Twitter locked down its source code to prevent unauthorized changes, sources familiar with the matter told Bloomberg. The reports say that this change was made to prevent employees from "going rogue" and sabotaging the platform after Elon Musk's $44 billion purchase of the company. Currently, a vice president must approve any changes.
Twitter declined to comment on the matter.
After the company announced it would accept Musk's offer to buy the publicly traded platform, it wasn't immediately clear to Twitter's 7,000 employees how their day-to-day would change. Even after a company all-hands, where CEO Parag Agrawal reassured the team that no layoffs were planned "at this time," employees were still left with questions about how they would fare in Musk's takeover.

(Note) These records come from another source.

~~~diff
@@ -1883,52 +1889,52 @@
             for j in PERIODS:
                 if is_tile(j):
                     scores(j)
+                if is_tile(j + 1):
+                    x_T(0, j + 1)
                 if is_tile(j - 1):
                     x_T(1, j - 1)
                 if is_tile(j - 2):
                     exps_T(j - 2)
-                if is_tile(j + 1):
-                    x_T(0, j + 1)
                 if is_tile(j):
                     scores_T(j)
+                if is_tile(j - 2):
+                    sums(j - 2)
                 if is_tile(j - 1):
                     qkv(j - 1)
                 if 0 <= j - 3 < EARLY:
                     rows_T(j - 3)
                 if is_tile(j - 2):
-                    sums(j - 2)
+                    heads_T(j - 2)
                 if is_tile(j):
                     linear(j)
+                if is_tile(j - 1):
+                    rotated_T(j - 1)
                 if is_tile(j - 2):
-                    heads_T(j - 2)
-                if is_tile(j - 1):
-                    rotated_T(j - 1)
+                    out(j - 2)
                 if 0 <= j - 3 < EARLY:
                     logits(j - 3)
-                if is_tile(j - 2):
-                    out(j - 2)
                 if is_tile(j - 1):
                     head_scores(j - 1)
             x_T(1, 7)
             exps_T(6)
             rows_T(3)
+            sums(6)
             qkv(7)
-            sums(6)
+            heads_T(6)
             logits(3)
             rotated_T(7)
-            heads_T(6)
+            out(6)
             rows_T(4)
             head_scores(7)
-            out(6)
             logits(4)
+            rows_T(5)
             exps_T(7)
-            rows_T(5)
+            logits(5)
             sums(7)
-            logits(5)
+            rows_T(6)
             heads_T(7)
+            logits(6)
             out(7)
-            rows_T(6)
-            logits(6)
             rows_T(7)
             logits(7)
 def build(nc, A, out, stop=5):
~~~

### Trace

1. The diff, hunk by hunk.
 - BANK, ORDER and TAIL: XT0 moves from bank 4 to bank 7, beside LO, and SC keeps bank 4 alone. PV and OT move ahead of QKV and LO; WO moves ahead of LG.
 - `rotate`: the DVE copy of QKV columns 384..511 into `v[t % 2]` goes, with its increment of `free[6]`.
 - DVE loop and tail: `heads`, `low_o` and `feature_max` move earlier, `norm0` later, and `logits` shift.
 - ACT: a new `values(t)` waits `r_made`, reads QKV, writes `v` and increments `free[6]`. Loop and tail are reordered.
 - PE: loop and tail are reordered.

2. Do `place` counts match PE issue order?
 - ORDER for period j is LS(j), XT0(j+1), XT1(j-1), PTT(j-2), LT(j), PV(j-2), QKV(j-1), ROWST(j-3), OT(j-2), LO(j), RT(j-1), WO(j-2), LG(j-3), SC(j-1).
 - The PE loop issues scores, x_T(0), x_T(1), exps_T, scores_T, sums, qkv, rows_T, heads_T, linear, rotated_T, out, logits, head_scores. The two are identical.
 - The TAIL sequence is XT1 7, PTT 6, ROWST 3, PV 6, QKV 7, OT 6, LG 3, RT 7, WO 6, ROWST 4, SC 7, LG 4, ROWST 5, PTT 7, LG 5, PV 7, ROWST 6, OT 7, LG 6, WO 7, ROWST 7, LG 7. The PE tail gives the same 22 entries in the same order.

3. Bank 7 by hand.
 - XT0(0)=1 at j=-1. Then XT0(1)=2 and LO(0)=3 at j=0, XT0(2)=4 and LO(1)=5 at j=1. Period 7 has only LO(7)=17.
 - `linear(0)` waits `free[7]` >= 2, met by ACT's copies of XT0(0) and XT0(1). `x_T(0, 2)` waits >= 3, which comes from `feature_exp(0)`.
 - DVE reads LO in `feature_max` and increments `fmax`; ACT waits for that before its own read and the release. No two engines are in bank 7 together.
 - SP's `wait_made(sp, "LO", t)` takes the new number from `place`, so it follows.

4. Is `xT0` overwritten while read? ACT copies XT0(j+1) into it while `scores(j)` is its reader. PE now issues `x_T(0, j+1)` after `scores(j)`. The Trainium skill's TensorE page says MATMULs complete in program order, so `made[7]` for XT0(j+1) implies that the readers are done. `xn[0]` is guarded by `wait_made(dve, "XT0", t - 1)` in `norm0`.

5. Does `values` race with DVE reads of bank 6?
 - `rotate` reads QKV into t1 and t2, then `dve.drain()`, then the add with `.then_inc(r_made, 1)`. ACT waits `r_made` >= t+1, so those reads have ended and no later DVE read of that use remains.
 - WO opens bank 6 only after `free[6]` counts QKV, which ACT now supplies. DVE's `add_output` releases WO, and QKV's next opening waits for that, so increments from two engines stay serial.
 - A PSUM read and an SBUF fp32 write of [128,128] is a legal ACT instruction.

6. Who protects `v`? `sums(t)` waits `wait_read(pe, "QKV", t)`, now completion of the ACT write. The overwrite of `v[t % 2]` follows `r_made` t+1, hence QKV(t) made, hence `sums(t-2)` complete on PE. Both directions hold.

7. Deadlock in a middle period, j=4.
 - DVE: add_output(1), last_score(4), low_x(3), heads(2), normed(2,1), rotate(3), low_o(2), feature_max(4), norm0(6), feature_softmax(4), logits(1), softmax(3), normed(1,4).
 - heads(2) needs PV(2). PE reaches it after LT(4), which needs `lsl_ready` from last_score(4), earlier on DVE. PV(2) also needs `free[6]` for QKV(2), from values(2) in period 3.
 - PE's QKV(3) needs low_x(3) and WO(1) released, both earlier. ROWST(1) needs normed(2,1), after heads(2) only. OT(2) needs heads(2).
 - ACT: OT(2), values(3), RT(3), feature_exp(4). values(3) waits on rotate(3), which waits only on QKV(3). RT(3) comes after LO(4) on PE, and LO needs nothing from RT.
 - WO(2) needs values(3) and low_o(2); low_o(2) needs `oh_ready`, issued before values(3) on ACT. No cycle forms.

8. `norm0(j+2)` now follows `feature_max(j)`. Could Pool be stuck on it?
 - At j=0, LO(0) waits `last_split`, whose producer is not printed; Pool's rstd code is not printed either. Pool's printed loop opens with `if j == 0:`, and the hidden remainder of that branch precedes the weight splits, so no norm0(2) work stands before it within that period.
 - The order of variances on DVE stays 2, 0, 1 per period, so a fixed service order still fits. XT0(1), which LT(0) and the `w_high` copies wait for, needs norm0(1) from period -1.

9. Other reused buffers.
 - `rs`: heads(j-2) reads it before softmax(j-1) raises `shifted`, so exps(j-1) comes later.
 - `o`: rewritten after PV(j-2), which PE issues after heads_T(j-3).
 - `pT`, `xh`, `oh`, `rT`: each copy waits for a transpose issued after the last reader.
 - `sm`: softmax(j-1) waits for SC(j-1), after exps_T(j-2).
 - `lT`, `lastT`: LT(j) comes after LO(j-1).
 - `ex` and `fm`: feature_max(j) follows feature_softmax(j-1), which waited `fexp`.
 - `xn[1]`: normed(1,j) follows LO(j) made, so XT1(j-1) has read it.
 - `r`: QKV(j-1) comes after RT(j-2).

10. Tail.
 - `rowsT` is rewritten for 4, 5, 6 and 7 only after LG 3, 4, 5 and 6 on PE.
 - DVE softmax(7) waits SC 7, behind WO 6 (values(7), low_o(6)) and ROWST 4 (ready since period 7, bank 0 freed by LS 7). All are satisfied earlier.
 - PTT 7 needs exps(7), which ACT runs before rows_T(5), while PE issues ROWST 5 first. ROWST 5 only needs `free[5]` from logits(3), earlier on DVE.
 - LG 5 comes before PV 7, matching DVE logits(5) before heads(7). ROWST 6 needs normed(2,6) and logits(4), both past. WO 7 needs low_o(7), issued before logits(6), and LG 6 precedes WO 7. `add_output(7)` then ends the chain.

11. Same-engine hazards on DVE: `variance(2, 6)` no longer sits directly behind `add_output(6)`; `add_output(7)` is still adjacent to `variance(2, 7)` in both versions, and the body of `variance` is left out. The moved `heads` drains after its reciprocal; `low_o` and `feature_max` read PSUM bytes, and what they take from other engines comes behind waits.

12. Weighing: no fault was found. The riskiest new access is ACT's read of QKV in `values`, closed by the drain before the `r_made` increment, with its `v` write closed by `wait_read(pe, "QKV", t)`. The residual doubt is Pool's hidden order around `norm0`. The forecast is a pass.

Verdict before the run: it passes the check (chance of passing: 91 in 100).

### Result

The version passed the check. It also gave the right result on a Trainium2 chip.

Twitter's Director of Machine Learning Ethics, Transparency and Accountability Rumman Chowdhury asked in a tweet, "Elon aside, can anyone explain to me how Twitter will hire/keep employees since there isn’t company stock to create competitive comp packages? A significant part of our pay is in [restricted stock units]."

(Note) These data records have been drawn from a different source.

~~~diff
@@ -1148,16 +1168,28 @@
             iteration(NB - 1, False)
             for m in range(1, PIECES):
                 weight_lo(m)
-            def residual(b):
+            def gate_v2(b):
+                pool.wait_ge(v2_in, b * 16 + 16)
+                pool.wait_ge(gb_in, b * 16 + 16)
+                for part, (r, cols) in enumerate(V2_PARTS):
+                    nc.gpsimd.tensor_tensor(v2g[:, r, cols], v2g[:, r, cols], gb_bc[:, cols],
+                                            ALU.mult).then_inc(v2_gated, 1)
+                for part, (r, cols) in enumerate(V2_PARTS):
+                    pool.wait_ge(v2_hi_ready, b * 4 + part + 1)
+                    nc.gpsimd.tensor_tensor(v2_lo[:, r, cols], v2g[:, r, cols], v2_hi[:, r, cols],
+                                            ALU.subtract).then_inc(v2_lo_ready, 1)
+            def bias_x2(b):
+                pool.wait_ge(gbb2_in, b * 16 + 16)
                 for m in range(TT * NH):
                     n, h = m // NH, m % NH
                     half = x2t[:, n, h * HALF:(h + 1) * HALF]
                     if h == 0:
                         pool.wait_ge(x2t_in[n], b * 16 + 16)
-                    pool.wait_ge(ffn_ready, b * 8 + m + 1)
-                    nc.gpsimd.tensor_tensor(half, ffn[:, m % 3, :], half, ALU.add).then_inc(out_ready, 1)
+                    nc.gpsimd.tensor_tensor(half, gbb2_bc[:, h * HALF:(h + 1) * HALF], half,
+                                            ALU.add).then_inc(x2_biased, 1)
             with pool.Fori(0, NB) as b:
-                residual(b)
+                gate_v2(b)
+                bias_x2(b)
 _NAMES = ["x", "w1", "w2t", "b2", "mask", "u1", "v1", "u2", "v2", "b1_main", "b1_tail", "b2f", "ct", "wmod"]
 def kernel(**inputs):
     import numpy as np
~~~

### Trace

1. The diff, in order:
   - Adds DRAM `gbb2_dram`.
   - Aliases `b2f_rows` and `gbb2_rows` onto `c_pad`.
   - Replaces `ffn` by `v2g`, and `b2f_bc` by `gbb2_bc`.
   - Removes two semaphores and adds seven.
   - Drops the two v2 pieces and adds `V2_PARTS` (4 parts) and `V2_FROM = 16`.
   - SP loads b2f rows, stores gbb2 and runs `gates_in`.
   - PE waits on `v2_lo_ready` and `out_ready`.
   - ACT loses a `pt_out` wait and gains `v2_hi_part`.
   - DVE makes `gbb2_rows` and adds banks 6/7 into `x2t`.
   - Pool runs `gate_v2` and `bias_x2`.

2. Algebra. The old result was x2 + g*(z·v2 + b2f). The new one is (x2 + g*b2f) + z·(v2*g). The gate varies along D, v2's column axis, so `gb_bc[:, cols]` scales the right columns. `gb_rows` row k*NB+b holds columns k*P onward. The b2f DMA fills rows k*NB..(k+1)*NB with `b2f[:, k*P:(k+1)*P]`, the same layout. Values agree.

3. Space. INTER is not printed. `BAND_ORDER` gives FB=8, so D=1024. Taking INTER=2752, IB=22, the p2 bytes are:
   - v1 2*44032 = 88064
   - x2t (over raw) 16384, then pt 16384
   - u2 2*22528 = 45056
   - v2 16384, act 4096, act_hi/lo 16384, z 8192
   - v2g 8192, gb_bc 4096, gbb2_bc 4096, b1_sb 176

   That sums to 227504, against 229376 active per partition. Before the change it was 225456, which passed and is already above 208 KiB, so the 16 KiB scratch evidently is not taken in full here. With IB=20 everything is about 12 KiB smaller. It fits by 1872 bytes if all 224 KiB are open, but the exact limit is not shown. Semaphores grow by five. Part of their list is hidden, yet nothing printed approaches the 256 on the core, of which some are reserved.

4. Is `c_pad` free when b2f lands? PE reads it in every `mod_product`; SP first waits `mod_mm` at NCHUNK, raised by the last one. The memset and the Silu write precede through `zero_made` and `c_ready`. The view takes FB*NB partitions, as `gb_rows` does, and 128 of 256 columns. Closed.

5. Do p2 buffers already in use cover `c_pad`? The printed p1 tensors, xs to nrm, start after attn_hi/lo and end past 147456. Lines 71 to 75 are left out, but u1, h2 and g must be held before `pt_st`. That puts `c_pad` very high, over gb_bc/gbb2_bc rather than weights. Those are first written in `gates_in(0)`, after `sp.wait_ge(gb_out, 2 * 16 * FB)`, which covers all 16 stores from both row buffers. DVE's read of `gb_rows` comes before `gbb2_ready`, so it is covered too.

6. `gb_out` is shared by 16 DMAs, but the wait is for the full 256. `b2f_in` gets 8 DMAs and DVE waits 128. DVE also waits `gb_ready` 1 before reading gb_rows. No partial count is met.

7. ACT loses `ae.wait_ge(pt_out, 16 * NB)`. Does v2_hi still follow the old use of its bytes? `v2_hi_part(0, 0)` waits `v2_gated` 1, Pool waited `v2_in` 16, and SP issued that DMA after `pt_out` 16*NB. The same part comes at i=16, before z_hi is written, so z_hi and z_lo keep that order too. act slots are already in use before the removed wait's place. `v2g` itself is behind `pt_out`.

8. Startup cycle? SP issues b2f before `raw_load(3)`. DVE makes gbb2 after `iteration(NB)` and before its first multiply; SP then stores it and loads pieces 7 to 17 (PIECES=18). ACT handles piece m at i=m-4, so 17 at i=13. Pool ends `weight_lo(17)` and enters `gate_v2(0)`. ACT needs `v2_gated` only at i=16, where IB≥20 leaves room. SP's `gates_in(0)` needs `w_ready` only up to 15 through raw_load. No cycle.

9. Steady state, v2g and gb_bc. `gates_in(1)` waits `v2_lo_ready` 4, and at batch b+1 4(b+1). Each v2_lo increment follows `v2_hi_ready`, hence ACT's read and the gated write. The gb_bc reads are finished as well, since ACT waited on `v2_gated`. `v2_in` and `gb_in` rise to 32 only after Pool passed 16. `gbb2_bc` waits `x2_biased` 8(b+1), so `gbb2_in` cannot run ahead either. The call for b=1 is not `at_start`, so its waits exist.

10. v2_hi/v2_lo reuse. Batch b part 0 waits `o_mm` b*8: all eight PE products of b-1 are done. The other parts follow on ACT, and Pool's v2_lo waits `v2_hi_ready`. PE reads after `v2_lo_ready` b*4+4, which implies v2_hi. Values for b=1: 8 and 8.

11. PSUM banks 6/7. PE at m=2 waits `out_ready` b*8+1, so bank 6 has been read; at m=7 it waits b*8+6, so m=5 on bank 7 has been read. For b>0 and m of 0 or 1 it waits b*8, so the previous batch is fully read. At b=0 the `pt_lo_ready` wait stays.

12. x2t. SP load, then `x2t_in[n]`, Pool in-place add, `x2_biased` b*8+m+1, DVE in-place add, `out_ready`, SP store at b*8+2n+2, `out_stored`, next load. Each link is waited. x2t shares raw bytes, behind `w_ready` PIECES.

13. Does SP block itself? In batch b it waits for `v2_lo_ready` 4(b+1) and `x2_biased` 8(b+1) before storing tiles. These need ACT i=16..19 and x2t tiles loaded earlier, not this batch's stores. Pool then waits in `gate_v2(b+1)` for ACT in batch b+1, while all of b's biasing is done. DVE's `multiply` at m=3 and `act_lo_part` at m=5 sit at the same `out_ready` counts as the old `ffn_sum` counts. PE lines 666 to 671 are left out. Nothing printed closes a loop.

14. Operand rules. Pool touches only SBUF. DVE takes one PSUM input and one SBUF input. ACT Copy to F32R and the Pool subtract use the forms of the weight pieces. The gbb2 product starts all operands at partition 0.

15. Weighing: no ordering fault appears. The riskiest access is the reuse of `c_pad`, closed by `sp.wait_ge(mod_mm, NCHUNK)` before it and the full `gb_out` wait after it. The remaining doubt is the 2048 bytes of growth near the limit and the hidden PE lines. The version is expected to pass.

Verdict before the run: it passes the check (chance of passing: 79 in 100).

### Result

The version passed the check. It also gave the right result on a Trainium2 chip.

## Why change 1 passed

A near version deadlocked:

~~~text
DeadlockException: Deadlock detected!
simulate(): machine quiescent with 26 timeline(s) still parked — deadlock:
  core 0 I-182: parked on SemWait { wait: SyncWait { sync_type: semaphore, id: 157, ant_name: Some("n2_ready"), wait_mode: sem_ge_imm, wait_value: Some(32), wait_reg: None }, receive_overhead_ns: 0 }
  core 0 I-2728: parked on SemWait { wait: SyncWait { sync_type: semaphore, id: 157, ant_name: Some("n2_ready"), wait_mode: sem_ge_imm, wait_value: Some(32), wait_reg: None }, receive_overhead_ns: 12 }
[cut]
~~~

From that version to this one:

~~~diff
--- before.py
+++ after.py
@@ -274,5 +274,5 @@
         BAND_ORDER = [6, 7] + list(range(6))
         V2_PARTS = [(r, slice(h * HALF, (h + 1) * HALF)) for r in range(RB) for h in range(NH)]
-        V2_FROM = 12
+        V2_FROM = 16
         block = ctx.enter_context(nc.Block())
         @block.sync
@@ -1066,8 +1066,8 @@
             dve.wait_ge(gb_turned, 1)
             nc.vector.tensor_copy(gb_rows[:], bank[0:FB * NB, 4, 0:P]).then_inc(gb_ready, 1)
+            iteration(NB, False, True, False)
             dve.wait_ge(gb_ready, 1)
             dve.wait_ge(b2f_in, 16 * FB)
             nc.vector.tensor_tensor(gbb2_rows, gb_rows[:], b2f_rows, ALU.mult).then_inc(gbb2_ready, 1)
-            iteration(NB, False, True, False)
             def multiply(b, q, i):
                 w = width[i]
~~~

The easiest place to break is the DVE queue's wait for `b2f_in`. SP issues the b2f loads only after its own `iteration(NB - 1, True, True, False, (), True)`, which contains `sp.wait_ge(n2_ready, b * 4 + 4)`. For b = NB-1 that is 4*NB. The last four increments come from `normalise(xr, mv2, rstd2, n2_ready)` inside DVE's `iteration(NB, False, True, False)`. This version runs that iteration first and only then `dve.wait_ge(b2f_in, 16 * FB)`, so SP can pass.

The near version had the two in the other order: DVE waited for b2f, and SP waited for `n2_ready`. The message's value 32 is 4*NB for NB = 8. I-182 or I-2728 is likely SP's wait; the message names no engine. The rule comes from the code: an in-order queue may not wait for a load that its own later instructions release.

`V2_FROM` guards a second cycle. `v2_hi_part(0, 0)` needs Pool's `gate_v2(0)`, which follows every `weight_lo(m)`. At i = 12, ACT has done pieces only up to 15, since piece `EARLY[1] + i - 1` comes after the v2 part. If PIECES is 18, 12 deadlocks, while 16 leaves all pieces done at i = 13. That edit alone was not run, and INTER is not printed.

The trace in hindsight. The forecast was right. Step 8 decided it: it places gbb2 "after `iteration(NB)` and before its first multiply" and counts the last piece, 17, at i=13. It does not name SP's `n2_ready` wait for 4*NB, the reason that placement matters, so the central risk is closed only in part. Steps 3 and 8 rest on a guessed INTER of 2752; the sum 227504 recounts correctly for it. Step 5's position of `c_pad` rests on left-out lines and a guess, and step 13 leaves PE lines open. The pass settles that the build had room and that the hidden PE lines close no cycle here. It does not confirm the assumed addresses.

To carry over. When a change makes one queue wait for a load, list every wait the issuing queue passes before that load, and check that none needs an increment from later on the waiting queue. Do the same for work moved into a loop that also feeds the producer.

For now, Musk’s takeover bid for Twitter remains subject to shareholder and regulatory approval. But if it goes through as expected, we may witness major personnel shifts, resignations and more. A similar shake-up took place when Twitter was listed on the New York Stock Exchange for the first time. By the time the company went public, there were already 90 startups being built by former Twitter employees.
Despite his enormous wealth, Musk doesn't have the best track record when it comes to managing employees. Under his leadership at Tesla, the company has quashed union efforts by warehouse workers, faced racial discrimination lawsuits and dismissed employee concerns about returning to work during the COVID-19 pandemic.